(Saved entries)
--------------------------------------------------
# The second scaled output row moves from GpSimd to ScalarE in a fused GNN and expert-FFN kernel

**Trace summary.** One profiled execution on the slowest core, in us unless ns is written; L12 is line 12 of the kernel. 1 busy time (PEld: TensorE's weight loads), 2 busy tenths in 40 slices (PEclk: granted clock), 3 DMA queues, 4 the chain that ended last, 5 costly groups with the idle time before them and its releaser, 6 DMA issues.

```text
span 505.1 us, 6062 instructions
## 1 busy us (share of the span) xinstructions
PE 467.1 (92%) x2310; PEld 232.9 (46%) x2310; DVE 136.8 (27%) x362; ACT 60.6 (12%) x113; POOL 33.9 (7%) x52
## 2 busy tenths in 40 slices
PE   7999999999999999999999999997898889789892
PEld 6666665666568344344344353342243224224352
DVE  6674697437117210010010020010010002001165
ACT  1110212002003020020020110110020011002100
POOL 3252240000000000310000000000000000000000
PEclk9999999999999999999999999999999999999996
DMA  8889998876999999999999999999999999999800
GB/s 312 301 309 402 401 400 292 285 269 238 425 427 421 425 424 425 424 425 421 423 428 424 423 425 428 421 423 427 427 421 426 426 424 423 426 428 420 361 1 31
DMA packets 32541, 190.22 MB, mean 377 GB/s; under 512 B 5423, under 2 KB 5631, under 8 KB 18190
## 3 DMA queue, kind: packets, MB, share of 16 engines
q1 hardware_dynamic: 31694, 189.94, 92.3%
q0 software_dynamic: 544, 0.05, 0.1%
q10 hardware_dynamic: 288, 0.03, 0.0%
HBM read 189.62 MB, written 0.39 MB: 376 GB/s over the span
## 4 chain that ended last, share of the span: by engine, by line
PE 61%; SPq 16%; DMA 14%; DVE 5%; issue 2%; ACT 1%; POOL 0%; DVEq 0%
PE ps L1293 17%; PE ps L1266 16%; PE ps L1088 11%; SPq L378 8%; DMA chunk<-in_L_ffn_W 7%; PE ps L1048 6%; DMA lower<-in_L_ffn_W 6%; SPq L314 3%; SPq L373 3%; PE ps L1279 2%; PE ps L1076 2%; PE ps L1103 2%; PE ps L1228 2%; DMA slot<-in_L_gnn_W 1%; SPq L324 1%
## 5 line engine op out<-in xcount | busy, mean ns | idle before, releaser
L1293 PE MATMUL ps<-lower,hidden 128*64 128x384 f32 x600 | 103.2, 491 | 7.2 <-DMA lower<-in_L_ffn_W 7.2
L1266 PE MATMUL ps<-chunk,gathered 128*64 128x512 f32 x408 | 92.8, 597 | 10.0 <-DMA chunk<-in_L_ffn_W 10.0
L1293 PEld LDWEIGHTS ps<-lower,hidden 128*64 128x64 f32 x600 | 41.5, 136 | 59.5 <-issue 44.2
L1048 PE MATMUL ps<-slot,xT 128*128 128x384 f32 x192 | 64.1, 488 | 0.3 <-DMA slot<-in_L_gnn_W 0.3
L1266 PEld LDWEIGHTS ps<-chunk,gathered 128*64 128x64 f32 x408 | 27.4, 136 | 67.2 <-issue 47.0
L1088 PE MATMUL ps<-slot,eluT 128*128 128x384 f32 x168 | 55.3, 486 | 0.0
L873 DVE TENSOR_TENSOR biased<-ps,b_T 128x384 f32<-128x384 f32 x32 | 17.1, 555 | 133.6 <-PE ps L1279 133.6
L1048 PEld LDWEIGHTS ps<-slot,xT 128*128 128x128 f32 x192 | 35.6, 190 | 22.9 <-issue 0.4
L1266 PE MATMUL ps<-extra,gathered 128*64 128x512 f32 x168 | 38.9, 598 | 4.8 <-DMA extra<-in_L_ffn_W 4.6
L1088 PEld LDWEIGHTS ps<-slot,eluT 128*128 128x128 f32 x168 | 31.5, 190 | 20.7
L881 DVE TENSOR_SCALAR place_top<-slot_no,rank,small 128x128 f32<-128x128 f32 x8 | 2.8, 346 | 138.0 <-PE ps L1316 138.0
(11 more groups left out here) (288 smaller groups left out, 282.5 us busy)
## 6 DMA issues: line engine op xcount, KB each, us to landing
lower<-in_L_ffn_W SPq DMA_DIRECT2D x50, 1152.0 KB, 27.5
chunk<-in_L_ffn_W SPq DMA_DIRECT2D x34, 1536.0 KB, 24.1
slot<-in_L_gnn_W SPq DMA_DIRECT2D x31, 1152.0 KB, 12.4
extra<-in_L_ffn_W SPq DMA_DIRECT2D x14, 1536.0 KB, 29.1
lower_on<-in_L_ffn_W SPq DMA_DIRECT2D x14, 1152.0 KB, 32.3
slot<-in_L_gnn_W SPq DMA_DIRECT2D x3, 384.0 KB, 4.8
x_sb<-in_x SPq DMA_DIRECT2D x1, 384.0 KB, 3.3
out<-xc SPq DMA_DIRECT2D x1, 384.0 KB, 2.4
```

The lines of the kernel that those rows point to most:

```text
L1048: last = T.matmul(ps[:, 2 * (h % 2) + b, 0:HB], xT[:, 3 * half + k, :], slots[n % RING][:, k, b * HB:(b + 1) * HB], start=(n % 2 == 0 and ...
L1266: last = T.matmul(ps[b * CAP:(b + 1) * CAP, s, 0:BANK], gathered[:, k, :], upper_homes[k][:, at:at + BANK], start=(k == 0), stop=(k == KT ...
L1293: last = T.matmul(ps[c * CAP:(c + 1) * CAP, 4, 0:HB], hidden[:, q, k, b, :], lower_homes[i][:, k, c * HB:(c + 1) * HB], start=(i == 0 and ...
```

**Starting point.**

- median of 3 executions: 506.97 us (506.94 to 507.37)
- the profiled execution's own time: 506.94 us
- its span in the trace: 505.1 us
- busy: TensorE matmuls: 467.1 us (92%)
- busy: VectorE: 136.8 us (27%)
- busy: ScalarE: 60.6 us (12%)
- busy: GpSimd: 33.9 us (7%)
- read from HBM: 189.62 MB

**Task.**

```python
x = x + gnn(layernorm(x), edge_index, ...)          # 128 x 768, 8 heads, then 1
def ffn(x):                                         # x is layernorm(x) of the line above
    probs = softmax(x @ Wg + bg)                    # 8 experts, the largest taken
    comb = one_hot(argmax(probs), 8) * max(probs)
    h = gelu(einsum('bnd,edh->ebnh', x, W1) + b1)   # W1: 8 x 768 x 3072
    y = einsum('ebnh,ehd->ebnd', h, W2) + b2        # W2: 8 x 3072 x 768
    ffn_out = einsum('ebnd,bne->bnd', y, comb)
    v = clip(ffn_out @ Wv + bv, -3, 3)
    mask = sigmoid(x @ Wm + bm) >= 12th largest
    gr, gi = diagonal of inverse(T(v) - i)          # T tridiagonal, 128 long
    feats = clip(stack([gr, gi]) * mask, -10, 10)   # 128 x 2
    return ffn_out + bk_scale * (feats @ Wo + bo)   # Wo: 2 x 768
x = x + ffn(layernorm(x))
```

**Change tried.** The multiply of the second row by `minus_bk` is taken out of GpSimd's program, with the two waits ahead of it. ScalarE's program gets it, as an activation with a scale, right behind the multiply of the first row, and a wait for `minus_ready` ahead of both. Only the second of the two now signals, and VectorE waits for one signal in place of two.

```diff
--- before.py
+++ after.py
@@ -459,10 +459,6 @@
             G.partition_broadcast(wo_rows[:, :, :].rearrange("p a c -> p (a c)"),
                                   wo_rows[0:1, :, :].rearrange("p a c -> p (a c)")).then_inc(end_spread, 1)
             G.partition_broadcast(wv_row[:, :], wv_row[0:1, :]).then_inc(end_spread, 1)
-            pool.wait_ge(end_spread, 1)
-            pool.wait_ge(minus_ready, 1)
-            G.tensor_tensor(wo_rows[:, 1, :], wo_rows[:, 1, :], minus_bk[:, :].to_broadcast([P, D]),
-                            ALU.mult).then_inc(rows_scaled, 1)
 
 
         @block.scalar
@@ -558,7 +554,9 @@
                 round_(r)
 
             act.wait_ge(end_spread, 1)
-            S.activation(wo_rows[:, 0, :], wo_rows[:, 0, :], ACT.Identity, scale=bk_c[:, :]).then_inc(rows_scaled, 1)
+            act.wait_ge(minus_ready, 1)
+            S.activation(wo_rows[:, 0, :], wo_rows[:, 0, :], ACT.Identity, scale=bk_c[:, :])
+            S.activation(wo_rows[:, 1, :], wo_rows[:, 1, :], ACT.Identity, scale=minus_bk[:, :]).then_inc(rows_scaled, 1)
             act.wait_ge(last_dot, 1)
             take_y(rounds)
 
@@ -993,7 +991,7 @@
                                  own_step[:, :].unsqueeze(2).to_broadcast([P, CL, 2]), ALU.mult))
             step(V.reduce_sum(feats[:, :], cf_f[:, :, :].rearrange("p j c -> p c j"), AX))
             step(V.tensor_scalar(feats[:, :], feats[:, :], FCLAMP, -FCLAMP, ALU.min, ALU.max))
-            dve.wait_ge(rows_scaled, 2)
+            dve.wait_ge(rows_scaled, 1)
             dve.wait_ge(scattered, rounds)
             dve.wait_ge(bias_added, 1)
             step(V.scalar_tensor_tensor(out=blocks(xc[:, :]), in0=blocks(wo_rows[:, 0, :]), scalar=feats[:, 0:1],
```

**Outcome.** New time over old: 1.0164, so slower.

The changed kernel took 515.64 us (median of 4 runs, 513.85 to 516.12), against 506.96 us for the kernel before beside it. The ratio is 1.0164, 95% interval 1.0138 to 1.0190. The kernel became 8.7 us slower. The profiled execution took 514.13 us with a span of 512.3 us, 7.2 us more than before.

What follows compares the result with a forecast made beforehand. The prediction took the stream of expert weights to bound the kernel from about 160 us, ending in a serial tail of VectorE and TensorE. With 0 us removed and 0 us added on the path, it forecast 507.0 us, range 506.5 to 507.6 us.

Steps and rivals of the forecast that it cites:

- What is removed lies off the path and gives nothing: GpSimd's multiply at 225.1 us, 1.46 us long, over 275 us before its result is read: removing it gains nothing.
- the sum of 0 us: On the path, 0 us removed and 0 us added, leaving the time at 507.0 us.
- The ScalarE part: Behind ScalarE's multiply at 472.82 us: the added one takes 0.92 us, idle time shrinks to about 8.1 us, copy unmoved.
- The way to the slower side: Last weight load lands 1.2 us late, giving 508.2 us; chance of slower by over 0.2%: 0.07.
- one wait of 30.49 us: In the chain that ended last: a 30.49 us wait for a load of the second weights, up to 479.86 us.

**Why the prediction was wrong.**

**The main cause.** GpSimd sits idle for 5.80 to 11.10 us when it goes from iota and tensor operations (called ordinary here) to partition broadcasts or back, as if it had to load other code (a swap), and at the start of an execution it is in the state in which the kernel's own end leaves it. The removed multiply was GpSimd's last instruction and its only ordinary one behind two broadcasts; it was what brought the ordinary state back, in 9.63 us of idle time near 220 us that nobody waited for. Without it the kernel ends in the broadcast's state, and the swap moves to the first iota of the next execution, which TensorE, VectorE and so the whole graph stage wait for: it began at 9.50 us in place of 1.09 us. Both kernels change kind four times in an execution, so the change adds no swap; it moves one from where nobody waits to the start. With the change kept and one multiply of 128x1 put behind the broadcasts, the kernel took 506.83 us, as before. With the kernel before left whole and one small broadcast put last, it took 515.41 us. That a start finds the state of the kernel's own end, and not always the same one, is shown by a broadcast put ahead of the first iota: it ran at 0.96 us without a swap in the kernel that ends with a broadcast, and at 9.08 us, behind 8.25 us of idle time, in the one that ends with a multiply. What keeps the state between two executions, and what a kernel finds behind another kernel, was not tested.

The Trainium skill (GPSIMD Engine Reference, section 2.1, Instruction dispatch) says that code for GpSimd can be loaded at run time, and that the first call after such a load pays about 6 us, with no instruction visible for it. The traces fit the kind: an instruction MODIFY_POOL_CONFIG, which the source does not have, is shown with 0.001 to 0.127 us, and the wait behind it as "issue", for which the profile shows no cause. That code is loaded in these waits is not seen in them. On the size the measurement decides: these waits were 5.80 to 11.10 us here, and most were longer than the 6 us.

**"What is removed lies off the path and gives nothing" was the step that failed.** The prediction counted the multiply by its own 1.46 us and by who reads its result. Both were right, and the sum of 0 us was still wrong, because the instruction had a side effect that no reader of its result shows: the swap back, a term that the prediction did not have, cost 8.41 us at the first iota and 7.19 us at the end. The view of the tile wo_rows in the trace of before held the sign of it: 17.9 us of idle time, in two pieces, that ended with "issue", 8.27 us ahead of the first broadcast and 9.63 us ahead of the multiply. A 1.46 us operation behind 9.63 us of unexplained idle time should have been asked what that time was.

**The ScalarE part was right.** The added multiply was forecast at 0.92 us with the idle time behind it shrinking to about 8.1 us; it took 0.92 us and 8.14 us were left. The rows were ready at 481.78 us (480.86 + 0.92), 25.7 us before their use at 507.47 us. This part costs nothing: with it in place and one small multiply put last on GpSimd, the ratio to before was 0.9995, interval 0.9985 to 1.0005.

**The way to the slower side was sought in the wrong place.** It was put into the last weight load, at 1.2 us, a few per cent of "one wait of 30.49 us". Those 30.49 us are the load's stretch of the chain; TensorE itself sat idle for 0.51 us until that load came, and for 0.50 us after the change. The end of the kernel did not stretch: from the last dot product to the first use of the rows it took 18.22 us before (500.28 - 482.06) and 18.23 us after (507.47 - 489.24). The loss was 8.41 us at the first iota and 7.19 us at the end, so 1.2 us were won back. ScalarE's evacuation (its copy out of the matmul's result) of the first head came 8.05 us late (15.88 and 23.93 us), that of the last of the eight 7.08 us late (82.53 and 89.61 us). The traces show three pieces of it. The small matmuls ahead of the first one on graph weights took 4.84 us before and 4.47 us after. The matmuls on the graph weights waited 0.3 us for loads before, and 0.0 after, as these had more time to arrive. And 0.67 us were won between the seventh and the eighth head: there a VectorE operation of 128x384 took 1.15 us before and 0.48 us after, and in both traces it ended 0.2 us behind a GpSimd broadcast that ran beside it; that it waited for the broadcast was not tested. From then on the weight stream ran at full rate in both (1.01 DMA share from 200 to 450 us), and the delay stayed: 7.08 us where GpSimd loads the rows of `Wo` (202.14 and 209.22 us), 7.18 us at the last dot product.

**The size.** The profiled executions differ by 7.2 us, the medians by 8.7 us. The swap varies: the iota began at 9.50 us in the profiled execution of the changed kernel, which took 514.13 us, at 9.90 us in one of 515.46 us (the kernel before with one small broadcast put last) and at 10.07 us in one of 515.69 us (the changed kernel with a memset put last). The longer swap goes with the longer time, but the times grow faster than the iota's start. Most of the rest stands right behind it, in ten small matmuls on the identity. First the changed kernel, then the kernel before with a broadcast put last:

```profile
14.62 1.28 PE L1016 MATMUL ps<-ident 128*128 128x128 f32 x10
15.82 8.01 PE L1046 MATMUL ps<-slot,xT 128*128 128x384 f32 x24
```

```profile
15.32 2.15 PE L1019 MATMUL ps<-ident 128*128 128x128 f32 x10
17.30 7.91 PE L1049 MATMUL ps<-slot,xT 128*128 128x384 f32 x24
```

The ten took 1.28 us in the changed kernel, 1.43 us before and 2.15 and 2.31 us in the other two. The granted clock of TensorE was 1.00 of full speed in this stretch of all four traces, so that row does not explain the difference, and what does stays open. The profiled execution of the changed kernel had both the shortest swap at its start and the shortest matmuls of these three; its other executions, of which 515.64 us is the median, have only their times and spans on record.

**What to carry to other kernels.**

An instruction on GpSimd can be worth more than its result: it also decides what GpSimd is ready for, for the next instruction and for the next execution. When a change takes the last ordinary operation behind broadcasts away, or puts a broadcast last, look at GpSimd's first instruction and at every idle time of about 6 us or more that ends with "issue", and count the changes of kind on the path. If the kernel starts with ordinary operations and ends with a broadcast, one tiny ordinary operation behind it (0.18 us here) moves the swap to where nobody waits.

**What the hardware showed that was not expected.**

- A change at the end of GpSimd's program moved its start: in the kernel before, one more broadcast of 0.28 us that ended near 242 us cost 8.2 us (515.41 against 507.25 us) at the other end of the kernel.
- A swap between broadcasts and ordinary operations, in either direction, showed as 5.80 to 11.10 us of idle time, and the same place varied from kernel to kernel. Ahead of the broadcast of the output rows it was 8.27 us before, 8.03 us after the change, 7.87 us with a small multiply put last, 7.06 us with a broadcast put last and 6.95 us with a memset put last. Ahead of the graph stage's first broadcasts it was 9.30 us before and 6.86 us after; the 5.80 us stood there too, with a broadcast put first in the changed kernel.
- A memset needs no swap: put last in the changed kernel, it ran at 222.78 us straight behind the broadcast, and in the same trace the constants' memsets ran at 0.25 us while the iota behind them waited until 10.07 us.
--------------------------------------------------
Pull every line with the string "rearrange" from the data above.

* **Problem solution**
             G.partition_broadcast(wo_rows[:, :, :].rearrange("p a c -> p (a c)"),
                                   wo_rows[0:1, :, :].rearrange("p a c -> p (a c)")).then_inc(end_spread, 1)
             step(V.reduce_sum(feats[:, :], cf_f[:, :, :].rearrange("p j c -> p c j"), AX))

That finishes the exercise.